**What the task asks**
In the material below, some lines carry "printed". Copy each such line.

**Recorded data**
----
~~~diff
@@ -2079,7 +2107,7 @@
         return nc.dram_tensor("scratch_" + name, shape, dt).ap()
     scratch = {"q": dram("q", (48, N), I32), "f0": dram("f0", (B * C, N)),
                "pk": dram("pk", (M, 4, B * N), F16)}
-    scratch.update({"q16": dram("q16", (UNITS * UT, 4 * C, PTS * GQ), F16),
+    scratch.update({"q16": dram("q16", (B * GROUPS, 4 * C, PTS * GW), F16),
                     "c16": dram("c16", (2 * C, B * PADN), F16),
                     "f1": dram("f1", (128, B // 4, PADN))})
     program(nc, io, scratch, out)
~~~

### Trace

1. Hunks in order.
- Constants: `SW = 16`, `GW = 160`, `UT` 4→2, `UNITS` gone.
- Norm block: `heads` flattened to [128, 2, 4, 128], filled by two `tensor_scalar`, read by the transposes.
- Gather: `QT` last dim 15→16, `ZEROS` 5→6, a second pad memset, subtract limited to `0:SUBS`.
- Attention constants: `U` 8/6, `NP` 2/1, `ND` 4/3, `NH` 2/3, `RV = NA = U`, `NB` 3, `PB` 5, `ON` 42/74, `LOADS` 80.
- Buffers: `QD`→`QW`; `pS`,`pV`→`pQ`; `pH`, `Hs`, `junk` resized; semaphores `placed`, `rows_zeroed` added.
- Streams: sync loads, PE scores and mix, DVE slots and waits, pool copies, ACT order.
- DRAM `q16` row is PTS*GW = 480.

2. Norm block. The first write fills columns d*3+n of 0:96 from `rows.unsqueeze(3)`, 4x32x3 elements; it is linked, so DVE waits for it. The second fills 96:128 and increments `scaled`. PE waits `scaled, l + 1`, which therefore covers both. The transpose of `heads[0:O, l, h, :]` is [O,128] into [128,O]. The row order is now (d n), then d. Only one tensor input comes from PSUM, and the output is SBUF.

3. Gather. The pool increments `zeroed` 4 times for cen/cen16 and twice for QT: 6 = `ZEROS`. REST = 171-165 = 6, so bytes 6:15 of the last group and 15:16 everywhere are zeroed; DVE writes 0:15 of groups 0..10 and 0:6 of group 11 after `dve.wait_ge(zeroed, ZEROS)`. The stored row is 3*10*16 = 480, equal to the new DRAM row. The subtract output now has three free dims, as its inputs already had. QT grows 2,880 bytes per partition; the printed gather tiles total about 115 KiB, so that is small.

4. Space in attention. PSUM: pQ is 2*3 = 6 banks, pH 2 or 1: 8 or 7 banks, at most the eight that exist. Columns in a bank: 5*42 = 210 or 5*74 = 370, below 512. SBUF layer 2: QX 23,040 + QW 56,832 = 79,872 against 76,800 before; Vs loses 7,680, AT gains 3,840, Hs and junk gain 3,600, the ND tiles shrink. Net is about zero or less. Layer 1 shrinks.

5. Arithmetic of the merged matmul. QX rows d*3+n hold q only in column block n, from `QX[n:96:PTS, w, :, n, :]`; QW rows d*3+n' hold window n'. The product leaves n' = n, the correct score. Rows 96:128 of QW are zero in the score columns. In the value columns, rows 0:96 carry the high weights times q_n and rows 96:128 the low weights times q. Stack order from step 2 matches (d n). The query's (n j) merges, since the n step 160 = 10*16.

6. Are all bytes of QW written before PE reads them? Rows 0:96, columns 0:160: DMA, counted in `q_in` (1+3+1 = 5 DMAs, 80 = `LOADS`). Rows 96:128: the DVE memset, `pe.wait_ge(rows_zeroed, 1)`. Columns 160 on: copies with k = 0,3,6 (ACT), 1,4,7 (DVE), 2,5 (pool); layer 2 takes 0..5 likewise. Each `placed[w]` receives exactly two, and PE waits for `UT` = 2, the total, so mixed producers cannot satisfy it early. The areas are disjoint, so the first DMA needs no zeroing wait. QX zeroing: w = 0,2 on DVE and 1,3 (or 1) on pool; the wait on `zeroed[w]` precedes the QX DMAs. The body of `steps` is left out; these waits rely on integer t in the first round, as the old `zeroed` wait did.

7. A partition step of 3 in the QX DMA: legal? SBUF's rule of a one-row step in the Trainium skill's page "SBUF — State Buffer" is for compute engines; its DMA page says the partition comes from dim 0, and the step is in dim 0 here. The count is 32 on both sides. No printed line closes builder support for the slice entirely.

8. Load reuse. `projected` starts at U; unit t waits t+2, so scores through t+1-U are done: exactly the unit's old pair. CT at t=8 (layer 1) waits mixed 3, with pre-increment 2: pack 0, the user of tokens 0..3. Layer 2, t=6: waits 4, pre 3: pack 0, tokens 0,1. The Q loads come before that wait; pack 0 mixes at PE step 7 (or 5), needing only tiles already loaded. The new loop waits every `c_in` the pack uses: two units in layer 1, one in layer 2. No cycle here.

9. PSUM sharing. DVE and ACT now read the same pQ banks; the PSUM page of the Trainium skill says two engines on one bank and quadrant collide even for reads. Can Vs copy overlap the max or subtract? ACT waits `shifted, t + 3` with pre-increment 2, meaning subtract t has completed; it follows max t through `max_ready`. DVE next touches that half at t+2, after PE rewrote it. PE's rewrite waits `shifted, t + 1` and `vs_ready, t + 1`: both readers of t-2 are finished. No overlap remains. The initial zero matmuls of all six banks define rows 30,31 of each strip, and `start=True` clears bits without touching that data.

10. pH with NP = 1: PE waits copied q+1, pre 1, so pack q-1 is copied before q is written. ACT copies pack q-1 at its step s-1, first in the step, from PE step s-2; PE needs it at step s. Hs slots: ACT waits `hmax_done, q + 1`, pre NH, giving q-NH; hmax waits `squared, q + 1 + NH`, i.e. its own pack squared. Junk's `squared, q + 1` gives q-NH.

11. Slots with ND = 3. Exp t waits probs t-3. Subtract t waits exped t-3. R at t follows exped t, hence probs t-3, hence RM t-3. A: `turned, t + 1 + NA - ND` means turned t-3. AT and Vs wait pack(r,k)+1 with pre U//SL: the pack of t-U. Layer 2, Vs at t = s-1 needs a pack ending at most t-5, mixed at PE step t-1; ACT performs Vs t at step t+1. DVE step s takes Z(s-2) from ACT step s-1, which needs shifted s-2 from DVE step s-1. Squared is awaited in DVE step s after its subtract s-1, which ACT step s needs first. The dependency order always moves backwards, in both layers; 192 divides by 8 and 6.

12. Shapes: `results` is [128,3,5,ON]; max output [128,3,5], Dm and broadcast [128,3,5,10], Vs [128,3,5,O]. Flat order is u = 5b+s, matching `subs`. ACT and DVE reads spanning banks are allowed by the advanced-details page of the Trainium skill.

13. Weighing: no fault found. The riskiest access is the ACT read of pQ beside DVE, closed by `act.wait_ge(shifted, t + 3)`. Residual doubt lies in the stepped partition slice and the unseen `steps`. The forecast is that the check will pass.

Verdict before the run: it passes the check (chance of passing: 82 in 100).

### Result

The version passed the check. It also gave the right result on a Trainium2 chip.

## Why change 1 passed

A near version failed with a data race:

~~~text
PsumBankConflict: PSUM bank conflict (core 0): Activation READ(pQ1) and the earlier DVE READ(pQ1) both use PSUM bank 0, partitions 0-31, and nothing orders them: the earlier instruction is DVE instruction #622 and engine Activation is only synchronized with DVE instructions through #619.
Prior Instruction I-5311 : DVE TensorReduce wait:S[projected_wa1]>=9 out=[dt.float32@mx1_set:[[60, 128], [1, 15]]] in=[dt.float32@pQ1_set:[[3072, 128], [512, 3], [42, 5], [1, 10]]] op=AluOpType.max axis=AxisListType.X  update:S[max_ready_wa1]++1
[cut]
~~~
----
**Response to this task**
3. Gather. The pool increments `zeroed` 4 times for cen/cen16 and twice for QT: 6 = `ZEROS`. REST = 171-165 = 6, so bytes 6:15 of the last group and 15:16 everywhere are zeroed; DVE writes 0:15 of groups 0..10 and 0:6 of group 11 after `dve.wait_ge(zeroed, ZEROS)`. The stored row is 3*10*16 = 480, equal to the new DRAM row. The subtract output now has three free dims, as its inputs already had. QT grows 2,880 bytes per partition; the printed gather tiles total about 115 KiB, so that is small.
7. A partition step of 3 in the QX DMA: legal? SBUF's rule of a one-row step in the Trainium skill's page "SBUF — State Buffer" is for compute engines; its DMA page says the partition comes from dim 0, and the step is in dim 0 here. The count is 32 on both sides. No printed line closes builder support for the slice entirely.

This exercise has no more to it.